--- The task ---
Gather all lines in the entries that include the word "bring".

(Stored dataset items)
──────────
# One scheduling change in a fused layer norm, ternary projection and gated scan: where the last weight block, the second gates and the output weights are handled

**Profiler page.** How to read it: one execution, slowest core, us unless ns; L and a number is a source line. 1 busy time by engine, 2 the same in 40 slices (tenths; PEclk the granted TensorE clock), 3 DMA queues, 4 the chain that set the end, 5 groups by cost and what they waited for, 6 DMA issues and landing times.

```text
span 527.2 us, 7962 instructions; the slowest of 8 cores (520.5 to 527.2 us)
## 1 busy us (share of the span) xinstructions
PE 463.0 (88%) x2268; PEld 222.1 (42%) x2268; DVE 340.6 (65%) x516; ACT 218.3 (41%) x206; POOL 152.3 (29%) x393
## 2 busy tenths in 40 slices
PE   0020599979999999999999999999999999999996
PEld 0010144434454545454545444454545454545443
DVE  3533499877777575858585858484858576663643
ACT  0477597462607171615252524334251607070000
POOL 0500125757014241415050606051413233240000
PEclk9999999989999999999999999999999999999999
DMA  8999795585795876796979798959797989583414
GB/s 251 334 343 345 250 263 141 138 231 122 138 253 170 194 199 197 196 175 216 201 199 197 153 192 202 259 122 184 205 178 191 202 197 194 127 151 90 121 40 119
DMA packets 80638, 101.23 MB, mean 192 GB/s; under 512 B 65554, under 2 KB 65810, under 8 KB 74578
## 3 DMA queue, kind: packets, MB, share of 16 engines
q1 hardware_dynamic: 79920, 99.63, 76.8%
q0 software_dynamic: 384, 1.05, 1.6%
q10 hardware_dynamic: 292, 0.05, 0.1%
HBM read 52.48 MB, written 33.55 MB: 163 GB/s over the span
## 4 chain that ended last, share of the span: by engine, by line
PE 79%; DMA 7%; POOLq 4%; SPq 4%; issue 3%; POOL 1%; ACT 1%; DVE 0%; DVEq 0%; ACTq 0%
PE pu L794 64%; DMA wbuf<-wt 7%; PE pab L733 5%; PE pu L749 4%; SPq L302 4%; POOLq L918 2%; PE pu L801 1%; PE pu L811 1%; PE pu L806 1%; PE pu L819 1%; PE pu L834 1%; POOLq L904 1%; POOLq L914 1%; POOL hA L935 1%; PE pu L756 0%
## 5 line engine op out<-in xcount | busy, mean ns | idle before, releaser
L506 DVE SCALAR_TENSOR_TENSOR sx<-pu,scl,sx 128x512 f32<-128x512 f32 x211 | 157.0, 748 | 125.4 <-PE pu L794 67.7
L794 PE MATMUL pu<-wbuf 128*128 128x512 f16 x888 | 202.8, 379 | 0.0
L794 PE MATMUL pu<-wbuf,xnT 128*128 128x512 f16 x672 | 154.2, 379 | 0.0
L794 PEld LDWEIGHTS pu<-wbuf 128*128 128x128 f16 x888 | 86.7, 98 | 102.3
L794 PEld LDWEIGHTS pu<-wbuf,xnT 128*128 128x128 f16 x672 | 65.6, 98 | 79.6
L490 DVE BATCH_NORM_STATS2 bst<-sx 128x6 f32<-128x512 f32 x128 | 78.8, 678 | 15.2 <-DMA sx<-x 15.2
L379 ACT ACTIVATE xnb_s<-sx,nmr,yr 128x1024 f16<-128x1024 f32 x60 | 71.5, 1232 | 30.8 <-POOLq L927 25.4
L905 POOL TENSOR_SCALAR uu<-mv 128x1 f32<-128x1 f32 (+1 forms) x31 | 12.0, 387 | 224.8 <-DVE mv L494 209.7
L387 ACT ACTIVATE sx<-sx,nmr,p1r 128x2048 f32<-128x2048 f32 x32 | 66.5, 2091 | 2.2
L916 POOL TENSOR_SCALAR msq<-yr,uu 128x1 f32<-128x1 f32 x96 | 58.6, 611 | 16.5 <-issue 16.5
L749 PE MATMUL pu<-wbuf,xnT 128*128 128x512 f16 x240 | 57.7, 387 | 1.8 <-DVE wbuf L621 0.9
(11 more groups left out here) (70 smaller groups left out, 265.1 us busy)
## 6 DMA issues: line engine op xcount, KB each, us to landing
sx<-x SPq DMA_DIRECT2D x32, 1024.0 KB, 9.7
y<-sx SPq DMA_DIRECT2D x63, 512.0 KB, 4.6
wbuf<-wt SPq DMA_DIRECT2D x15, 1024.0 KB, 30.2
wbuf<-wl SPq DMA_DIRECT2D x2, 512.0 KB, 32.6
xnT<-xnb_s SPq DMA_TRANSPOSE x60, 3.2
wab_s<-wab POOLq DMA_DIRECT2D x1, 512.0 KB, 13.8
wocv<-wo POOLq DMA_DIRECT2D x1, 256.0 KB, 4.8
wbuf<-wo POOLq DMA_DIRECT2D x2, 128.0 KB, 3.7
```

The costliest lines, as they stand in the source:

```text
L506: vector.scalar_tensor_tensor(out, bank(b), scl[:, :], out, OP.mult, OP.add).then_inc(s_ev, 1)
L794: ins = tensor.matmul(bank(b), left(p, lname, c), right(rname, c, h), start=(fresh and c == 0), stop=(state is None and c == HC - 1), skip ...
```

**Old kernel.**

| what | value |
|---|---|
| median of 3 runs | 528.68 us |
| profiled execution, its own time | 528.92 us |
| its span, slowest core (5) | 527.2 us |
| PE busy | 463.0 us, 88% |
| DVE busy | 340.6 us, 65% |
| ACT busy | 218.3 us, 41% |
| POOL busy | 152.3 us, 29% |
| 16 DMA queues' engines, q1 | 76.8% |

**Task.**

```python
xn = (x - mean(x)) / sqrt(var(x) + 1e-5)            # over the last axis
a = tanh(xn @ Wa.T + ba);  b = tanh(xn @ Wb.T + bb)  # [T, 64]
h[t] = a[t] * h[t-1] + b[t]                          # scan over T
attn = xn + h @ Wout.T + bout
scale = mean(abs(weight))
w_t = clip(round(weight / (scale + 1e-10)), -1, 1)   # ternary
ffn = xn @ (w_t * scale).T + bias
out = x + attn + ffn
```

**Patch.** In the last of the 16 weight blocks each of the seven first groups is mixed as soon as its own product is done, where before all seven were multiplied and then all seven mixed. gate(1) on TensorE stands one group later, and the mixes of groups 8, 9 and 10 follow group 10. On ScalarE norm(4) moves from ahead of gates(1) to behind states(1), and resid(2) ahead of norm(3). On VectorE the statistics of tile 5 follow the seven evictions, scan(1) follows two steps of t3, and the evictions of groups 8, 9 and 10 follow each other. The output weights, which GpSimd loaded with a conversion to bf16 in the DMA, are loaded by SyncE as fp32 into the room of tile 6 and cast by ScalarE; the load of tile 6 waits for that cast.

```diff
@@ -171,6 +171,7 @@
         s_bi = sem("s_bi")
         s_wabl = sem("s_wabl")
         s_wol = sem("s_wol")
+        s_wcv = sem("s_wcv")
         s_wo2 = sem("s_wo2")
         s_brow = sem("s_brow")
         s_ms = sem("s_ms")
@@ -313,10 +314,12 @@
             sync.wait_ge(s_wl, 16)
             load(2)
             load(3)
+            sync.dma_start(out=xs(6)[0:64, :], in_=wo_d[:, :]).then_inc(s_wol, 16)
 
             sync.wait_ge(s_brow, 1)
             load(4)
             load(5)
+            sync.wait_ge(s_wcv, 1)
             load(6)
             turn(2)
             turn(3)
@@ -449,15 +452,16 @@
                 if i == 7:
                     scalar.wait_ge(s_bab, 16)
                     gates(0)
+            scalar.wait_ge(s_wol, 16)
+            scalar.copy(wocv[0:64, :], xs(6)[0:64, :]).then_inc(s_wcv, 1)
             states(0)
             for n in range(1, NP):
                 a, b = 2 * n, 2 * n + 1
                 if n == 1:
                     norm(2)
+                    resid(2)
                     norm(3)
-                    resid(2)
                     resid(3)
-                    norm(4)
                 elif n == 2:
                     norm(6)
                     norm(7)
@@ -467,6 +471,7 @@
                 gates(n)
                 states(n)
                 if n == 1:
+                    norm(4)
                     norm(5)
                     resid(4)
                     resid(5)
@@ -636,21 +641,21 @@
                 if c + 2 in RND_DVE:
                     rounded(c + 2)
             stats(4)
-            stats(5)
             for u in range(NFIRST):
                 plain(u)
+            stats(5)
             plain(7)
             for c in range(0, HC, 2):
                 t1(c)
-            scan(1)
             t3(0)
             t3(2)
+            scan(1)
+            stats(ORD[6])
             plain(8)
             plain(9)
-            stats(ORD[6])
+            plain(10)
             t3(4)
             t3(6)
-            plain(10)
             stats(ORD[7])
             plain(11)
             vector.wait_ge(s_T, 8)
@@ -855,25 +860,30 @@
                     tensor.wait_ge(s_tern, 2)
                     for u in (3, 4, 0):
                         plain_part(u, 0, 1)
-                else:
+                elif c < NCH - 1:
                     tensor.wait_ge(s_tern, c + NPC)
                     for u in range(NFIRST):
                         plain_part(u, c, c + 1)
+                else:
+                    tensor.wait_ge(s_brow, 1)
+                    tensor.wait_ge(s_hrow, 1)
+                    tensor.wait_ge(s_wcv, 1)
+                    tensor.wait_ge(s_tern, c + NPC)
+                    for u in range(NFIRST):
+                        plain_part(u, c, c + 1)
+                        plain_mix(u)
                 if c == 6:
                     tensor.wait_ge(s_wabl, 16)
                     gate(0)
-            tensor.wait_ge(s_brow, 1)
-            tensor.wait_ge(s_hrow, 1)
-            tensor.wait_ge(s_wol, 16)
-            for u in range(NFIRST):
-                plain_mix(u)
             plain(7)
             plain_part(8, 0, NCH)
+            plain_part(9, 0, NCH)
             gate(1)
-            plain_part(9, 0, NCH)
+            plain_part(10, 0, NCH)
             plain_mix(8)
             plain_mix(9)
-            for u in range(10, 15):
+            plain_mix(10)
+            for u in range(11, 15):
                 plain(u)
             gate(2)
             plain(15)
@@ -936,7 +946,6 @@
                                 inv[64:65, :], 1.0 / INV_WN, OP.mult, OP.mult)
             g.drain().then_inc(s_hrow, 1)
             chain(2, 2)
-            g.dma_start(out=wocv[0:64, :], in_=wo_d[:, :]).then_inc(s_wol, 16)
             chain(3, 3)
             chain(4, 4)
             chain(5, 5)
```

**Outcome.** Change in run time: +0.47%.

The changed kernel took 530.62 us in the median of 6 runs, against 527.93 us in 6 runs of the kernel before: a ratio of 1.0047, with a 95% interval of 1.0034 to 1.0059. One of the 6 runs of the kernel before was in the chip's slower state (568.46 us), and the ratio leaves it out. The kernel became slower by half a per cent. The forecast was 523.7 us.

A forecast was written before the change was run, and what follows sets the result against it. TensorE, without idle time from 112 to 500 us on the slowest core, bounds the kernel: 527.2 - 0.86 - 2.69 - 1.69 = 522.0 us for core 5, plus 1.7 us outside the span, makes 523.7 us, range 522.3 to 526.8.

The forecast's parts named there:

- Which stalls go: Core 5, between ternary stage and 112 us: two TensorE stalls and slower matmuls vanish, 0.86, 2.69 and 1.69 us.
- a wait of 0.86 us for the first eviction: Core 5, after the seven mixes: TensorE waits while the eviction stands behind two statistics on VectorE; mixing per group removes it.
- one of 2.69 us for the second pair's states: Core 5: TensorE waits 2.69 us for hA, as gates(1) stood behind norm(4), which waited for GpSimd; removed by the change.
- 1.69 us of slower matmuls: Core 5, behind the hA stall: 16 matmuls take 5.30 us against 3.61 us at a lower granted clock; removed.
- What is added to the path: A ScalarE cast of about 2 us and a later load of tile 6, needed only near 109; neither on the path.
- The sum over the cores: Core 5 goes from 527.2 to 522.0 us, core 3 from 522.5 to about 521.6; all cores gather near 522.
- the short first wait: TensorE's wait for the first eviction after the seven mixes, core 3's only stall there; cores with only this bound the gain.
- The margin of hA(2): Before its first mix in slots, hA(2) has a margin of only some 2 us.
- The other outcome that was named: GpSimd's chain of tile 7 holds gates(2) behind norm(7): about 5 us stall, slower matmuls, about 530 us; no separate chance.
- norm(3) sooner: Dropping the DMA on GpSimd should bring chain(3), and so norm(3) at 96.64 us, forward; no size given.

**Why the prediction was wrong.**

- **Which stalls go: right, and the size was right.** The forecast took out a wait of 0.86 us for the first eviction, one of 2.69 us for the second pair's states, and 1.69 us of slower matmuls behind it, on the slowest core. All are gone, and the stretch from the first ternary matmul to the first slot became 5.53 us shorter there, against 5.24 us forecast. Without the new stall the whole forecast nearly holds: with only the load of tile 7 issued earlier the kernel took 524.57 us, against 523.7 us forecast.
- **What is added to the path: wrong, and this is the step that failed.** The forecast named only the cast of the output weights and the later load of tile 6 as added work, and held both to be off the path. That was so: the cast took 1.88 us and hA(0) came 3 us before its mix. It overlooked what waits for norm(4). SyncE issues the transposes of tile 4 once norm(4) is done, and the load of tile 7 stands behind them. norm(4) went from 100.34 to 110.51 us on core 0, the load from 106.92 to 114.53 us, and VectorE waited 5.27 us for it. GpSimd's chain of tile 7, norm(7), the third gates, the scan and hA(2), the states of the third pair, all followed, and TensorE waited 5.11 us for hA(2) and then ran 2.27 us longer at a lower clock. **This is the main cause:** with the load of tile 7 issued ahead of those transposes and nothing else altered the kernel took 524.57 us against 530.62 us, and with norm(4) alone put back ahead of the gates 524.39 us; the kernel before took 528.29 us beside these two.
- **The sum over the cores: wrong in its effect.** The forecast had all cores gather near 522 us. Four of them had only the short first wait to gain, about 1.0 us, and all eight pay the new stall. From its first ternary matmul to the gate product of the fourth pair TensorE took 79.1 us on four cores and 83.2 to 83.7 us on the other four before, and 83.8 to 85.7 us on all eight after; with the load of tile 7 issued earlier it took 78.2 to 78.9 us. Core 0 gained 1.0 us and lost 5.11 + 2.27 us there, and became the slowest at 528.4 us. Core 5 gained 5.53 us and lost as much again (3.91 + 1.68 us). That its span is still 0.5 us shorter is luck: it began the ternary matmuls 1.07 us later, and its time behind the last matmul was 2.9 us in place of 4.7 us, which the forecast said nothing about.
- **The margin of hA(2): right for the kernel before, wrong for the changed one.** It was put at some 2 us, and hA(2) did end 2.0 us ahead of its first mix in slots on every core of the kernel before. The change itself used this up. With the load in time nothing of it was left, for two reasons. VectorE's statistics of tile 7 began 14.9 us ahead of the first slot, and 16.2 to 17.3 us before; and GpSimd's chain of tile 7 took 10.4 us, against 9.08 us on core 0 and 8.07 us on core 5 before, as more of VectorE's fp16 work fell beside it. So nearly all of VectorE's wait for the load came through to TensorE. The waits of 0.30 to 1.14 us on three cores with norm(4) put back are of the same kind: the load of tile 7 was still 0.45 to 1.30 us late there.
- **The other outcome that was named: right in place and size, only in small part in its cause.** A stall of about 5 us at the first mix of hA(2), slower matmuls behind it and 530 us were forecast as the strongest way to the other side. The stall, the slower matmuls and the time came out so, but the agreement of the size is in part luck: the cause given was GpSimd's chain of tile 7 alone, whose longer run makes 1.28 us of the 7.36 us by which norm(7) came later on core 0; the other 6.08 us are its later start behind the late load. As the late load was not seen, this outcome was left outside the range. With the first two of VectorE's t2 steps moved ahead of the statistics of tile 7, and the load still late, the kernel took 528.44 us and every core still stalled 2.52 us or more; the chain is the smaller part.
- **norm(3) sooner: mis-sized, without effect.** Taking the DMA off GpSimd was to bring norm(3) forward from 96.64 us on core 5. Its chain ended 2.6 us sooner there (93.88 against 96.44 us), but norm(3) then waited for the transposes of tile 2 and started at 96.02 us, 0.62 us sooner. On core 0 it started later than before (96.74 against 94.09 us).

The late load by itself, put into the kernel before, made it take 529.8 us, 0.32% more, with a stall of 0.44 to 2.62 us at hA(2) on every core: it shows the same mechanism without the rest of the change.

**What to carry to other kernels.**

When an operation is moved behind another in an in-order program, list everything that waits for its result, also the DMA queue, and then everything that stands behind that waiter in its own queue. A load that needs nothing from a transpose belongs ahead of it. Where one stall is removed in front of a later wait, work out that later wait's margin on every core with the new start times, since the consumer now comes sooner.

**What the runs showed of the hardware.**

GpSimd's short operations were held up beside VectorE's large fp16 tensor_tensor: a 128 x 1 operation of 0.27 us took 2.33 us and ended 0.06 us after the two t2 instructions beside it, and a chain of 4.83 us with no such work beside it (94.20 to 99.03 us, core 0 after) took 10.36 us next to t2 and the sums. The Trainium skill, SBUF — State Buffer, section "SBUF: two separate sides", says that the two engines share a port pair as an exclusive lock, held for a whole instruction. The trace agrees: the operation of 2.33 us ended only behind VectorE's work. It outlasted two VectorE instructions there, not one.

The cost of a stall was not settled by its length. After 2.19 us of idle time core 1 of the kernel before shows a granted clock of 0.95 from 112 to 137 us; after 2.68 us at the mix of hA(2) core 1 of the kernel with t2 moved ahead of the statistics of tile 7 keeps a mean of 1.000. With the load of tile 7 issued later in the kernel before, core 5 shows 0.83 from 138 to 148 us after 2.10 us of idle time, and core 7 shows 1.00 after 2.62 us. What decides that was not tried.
──────────
--- Answer space ---
- norm(3) sooner: Dropping the DMA on GpSimd should bring chain(3), and so norm(3) at 96.64 us, forward; no size given.
- **norm(3) sooner: mis-sized, without effect.** Taking the DMA off GpSimd was to bring norm(3) forward from 96.64 us on core 5. Its chain ended 2.6 us sooner there (93.88 against 96.44 us), but norm(3) then waited for the transposes of tile 2 and started at 96.02 us, 0.62 us sooner. On core 0 it started later than before (96.74 against 94.09 us).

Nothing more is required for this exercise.